- _Entries supplied_:
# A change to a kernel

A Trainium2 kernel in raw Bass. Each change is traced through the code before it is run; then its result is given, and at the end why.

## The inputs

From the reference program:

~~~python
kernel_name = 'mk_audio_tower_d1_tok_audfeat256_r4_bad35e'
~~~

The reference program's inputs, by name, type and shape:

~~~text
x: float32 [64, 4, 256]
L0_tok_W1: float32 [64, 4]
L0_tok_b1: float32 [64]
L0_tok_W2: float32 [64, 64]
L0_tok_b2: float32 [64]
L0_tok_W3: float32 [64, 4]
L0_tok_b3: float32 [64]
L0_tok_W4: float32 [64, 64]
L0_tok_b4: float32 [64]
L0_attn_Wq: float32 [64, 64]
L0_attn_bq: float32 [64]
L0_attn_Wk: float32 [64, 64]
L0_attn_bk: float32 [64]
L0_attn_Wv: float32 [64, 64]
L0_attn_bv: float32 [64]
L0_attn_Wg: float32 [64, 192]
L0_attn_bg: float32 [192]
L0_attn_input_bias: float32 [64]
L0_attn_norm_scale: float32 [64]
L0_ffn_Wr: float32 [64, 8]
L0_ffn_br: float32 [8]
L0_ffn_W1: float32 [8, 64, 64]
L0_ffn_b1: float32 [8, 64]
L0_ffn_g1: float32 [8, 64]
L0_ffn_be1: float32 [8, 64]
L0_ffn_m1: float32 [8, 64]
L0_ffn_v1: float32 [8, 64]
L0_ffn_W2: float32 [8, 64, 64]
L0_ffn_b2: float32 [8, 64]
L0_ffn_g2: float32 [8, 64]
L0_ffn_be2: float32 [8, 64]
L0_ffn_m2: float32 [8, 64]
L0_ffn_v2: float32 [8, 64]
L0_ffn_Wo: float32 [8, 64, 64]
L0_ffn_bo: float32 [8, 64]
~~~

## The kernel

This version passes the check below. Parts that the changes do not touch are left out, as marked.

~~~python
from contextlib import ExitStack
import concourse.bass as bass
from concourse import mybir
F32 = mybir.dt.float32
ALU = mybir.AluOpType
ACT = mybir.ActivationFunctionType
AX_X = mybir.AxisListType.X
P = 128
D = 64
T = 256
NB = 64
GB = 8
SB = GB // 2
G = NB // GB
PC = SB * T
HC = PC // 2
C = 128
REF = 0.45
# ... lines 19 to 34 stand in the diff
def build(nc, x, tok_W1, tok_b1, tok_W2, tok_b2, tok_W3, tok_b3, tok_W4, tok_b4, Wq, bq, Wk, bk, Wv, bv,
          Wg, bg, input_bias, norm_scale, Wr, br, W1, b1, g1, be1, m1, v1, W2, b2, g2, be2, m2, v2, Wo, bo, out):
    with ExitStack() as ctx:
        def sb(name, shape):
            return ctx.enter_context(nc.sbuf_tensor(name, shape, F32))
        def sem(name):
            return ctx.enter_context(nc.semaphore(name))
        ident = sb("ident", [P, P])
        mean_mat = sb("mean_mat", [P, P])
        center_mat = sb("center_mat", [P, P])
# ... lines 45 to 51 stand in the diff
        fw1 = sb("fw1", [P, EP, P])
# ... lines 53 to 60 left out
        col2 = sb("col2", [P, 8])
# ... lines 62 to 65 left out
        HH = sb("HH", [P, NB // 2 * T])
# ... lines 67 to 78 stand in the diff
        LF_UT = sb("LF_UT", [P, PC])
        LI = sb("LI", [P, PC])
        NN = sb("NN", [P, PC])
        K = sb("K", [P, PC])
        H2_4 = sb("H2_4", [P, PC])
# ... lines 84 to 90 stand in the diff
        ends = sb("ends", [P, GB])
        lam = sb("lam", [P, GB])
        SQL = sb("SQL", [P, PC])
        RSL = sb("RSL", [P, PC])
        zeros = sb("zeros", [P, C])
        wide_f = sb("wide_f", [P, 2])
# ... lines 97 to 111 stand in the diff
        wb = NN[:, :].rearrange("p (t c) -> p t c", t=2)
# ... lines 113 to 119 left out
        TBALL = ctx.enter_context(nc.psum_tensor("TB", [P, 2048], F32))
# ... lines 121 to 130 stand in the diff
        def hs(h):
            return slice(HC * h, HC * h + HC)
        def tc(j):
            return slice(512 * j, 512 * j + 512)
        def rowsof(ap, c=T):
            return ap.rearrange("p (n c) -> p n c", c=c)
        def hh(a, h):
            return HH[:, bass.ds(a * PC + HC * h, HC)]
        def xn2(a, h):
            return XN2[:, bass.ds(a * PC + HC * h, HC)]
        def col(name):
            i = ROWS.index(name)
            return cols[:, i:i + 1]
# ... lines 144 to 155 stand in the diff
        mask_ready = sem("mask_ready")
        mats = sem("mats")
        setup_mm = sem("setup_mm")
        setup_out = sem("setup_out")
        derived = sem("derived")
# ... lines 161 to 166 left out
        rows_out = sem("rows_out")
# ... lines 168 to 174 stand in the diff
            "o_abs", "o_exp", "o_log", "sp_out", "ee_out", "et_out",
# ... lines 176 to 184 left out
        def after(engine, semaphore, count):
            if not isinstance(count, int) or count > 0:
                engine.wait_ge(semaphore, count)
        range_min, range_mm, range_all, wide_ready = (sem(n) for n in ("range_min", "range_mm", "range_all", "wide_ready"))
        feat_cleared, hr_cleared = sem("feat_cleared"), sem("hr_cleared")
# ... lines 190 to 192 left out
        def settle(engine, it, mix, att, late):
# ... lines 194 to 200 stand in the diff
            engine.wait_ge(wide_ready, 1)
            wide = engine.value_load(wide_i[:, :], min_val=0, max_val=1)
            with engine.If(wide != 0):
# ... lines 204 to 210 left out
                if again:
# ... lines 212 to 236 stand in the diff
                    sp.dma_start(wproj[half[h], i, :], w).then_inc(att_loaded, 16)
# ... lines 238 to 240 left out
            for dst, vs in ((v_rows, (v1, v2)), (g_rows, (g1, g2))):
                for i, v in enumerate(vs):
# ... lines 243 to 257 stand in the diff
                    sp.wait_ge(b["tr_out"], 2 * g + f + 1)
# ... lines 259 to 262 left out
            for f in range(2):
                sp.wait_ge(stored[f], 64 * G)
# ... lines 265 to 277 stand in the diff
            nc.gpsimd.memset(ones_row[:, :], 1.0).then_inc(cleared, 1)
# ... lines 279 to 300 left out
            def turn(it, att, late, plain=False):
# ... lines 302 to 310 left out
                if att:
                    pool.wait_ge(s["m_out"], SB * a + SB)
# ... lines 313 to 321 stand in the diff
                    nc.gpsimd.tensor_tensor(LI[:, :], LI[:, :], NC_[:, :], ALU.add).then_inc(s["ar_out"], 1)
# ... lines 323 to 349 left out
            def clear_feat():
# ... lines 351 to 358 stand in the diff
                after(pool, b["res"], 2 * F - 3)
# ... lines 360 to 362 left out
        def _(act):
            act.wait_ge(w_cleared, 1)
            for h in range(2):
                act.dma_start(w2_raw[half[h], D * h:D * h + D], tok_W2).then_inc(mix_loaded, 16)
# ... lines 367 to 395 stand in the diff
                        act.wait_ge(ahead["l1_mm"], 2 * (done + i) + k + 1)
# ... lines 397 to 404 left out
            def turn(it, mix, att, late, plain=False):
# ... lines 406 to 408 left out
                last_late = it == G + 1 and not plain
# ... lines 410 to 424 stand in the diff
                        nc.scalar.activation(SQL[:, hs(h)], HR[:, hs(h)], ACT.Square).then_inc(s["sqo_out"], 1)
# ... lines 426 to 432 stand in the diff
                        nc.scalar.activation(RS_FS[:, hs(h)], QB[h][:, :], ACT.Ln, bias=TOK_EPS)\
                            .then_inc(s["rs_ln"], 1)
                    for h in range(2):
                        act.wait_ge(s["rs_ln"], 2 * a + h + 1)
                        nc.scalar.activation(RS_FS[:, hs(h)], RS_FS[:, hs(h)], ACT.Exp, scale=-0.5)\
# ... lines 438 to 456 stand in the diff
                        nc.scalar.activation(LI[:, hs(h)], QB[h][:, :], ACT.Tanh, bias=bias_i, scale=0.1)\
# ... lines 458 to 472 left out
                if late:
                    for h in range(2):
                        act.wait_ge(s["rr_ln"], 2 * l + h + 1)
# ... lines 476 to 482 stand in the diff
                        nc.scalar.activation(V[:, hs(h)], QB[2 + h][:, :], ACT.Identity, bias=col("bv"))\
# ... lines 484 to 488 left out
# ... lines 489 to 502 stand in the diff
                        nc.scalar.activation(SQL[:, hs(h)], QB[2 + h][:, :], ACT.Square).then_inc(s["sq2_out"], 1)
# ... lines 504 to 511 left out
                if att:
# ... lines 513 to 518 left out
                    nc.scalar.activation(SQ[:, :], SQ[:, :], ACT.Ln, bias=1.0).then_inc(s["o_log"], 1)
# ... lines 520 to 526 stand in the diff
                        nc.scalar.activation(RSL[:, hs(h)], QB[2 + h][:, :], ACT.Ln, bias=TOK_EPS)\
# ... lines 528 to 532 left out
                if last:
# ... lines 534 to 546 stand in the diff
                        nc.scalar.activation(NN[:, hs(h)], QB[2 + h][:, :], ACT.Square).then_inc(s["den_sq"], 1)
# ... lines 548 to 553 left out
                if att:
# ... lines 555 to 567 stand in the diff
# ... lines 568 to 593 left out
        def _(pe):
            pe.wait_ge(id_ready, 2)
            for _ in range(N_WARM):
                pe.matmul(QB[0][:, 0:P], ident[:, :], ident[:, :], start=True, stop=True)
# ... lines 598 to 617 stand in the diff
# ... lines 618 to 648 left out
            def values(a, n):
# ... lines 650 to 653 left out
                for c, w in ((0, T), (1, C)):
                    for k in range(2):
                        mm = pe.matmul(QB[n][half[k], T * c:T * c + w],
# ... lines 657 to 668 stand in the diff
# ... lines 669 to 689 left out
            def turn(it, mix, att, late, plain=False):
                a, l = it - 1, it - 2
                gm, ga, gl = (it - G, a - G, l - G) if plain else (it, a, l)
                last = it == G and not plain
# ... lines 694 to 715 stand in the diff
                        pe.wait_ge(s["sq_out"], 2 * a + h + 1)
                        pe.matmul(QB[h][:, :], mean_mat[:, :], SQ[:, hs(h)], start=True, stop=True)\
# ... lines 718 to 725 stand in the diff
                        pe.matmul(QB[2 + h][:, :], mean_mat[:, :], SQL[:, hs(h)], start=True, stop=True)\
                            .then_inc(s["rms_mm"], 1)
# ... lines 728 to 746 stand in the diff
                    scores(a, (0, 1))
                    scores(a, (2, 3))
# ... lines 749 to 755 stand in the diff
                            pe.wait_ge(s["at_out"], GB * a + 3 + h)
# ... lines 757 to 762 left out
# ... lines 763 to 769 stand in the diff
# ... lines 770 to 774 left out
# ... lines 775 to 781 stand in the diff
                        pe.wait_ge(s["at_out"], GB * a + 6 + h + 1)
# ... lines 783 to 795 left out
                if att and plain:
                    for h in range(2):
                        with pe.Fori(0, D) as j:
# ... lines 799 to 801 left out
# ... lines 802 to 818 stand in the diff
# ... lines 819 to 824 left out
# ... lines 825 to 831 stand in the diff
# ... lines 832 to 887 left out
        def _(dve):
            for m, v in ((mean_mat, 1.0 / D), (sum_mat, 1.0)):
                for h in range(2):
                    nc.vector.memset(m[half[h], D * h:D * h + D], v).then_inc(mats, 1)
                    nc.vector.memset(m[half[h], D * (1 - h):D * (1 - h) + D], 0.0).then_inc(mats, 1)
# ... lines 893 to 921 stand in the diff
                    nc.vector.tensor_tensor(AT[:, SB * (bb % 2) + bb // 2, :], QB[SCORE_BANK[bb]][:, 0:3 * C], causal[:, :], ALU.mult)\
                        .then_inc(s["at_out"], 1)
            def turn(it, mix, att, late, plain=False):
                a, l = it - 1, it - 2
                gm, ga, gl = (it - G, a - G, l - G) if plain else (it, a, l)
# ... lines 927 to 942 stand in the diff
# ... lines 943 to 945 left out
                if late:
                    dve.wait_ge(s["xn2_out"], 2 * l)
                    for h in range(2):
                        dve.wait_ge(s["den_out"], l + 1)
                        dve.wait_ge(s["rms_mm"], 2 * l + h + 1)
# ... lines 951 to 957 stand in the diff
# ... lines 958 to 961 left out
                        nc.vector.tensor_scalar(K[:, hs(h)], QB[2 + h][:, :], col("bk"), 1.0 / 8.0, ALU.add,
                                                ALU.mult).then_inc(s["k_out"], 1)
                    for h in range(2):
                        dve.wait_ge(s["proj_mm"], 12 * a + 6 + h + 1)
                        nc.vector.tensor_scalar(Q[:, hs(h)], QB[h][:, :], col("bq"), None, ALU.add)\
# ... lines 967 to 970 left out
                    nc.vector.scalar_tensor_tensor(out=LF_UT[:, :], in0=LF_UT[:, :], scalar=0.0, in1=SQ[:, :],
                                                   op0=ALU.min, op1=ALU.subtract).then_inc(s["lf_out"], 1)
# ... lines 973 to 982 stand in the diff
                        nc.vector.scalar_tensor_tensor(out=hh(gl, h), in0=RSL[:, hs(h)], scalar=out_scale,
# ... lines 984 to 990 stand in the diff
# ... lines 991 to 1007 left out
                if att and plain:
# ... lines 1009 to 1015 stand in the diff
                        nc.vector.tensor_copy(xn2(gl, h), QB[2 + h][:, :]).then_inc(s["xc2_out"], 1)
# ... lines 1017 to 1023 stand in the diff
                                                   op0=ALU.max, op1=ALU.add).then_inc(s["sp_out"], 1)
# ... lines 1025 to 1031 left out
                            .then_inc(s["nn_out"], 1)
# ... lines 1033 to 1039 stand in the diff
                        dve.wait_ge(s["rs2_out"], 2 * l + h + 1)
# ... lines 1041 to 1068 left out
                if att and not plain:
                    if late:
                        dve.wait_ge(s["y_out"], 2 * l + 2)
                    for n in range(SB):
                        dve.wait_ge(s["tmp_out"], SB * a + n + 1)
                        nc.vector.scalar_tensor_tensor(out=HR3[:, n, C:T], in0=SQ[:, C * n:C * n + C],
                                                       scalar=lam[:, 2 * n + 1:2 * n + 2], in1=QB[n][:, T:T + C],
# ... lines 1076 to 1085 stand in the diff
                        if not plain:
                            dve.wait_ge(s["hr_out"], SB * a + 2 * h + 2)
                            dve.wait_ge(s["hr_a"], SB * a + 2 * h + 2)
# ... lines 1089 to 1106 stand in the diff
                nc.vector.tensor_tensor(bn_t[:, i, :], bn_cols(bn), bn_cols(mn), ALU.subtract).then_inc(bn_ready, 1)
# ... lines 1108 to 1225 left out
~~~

- _What is being asked_:
Find the word "ExitStack" in the entries above and gather every line that holds it.

- _Result_:
from contextlib import ExitStack
    with ExitStack() as ctx:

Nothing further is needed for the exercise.